Monday Bites: Shining, Having Fun

 Monday Bites: Shining, Having Fun 

Uranus and its system of rings along with a few of its moons shine bright in JWST's near-infrared image.
Credit: NASA, ESA, CSA, STScI. 

Dark and narrow, Uranus's rings are hard to spot. Unlike Saturn's rings, which consist of water mixed with some organic impurities, the chemical makeup of Uranus's rings stands unclear. Their very low reflectance allows astronomers to wager on the presence of some dark, possibly organic material.

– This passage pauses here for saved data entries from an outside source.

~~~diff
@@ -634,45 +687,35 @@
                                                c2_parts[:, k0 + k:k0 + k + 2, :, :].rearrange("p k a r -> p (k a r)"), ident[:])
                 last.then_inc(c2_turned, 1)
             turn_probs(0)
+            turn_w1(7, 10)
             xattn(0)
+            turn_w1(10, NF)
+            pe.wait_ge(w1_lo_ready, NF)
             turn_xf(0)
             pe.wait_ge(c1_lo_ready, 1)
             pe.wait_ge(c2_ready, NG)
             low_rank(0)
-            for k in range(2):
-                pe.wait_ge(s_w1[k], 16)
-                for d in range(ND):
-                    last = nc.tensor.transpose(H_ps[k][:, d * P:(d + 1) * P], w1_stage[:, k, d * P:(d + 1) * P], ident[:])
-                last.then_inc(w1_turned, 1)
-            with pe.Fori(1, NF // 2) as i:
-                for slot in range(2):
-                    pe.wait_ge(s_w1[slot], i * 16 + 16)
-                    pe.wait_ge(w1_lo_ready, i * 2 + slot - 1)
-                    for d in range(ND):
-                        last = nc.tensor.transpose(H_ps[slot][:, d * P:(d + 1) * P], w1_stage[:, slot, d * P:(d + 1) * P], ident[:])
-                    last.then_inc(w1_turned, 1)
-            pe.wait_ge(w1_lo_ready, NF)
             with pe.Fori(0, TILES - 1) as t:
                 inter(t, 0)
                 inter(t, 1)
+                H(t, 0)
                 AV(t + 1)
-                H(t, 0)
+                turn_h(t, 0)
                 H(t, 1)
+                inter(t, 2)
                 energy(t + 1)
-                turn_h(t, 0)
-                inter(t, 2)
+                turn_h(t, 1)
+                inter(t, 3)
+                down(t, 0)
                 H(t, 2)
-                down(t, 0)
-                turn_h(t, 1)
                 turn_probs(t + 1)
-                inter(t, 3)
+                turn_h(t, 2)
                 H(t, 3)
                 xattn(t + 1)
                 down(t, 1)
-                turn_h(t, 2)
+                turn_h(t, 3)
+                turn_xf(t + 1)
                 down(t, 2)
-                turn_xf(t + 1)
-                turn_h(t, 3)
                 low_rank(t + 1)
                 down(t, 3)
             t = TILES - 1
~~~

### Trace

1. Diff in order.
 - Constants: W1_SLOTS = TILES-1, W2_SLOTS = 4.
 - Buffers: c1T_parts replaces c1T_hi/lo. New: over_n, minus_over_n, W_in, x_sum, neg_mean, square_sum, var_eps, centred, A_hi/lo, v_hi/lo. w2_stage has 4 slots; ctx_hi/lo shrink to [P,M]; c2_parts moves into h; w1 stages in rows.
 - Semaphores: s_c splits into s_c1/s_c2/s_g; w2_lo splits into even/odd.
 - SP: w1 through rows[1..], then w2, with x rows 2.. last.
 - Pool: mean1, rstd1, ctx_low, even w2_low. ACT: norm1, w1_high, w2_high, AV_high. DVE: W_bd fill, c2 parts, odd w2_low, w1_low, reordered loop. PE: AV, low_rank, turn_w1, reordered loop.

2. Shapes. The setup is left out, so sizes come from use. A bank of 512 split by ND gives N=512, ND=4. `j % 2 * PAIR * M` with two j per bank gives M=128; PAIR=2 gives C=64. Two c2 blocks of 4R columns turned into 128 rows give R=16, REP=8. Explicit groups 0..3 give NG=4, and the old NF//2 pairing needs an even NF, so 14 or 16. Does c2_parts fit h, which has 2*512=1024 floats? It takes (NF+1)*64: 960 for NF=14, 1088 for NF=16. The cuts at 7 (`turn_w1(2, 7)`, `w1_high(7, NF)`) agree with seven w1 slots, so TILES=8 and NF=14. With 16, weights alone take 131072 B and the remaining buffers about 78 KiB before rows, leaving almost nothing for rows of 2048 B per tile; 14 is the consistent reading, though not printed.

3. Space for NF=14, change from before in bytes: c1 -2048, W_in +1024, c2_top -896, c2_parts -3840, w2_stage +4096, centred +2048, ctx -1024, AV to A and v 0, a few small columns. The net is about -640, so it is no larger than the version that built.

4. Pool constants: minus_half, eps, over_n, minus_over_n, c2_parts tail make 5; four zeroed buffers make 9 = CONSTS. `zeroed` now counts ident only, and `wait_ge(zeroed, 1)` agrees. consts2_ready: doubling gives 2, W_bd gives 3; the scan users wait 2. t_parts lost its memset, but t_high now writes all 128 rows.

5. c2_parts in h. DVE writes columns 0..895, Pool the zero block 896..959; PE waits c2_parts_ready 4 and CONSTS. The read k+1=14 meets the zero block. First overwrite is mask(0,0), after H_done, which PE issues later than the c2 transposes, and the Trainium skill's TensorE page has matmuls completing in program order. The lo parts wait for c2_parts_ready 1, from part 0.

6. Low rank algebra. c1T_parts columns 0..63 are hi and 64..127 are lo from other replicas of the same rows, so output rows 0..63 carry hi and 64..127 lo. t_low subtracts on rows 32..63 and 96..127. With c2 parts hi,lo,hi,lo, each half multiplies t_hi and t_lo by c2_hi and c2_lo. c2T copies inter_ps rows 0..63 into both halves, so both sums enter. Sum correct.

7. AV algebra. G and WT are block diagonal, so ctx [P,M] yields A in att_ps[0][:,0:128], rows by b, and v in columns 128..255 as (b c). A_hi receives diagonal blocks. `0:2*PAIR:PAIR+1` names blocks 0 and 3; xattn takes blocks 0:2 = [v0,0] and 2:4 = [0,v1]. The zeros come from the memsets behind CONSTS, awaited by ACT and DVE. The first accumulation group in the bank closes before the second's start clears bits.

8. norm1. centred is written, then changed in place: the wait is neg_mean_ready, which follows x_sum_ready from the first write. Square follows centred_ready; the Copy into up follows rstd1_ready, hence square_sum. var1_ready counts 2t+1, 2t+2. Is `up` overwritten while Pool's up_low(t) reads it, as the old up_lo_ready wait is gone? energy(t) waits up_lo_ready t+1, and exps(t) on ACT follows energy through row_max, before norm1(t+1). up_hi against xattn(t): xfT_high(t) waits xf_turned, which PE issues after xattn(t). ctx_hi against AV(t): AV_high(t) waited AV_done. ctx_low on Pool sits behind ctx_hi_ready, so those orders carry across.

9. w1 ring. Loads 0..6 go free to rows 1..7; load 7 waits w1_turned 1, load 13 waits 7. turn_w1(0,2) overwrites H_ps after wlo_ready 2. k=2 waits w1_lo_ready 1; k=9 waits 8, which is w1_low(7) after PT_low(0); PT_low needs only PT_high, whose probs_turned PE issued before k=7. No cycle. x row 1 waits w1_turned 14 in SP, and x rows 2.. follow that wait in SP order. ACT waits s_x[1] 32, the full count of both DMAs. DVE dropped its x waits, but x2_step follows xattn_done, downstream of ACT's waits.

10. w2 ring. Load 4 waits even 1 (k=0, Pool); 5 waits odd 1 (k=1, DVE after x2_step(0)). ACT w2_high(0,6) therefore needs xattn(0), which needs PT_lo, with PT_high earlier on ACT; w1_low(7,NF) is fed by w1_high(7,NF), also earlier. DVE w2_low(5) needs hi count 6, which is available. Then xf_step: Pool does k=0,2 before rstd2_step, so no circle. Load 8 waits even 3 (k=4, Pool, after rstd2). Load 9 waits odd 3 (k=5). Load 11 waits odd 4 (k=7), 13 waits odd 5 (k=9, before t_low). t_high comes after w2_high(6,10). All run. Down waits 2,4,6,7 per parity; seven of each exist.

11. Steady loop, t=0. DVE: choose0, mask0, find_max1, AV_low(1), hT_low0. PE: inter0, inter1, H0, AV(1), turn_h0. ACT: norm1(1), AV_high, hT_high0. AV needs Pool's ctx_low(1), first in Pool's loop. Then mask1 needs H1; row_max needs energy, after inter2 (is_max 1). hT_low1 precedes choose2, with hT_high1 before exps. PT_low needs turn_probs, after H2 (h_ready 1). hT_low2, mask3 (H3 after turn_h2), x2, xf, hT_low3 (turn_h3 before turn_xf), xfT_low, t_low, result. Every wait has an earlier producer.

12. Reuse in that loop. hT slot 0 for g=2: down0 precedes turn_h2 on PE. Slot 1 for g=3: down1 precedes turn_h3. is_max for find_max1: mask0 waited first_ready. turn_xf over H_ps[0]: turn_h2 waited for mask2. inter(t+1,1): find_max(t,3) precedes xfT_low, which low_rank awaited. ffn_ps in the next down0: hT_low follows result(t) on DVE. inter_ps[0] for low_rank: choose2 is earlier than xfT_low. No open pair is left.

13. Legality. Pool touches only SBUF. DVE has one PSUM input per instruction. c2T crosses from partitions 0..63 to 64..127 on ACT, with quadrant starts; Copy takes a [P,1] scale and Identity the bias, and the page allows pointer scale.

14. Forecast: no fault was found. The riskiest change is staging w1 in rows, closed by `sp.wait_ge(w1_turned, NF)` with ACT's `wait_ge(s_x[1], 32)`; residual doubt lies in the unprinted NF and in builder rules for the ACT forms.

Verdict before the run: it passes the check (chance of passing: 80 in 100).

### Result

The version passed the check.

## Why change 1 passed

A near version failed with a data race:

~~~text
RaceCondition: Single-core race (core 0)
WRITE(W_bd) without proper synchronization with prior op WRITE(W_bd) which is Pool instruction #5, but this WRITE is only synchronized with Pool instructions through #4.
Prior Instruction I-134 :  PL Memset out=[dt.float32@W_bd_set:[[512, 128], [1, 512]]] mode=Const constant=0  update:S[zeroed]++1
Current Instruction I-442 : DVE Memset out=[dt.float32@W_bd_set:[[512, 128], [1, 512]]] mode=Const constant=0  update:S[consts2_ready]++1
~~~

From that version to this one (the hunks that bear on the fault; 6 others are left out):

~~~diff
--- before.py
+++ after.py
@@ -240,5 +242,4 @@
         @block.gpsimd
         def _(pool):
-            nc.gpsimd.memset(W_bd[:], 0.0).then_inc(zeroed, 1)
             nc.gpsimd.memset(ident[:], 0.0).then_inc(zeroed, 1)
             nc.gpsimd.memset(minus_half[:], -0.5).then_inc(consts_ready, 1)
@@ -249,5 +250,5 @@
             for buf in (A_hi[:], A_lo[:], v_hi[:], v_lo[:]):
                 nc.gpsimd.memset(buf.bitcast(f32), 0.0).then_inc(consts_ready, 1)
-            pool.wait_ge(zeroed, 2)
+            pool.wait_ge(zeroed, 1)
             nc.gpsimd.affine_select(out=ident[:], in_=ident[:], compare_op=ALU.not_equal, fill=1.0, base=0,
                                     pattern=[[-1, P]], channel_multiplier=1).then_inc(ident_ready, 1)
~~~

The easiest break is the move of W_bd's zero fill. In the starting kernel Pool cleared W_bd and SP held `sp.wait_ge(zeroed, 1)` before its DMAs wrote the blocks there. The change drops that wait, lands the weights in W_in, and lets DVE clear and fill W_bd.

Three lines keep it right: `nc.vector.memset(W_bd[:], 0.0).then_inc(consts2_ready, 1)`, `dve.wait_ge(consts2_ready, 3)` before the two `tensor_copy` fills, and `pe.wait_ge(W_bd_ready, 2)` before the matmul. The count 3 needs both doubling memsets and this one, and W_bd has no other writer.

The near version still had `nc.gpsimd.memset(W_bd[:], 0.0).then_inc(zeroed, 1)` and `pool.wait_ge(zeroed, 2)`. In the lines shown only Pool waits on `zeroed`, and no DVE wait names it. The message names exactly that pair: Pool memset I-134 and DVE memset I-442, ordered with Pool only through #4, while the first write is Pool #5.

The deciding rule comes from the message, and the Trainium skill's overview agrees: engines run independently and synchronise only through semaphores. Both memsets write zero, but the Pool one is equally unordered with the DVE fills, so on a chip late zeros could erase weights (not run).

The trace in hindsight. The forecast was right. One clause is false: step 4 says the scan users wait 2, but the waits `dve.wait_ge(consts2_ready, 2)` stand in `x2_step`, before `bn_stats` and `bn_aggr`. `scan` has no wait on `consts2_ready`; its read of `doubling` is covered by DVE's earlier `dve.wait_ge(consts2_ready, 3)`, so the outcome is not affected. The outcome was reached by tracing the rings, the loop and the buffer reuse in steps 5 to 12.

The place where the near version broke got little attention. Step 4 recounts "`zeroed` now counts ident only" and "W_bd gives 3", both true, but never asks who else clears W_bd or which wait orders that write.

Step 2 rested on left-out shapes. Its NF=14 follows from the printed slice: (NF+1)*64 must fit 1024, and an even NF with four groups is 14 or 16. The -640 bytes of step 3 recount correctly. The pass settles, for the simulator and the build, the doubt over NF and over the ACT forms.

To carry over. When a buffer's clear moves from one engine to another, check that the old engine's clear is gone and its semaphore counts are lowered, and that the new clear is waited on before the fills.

In optical light, Uranus rises as a featureless world with apparently nothing going on. The most advanced optical telescopes fitted with state-of-the-art imaging systems and CCD detectors fail to reveal any of the rings, except for the bright and wide epsilon ring. Surprisingly enough, far away from expectations, the epsilon ring looks like a wispy trail.  

In infrared light, the entire landscape changes drastically. With around 2% methane in its atmosphere, Uranus shines like a pearl across infrared wavelengths. Now, through JWST's NIRCam, the previously unattractive planetary disc reveals a changing atmosphere. Rolling on its side, having an axial tilt of ninety-eight degrees, Uranus lives through extreme seasonal variations. For a quarter of the time during its eighty-four-year orbit around the Sun, one pole bathes in continuous sunlight, whereas the other dives into eternal night. During summer and winter solstice, Uranus's rings turn to the Sun face-on and stand edge-on during the equinoxes. The polar cap brightens as long it continues to face the Sun and darkens when away. 

Uranus has thirteen distinct ring systems divided among three groups: nine narrow main rings identified in 1977 — a serendipitous discovery from a different rung of observation, followed by two dusty rings discovered during Voyager 2's exploration of the ice giant, and over that, HST added two more, the nu and the mu rings, during 2003-2005. 

The little blue spots on the periphery of the nu ring are the nine among twenty-seven of Uranus's moons.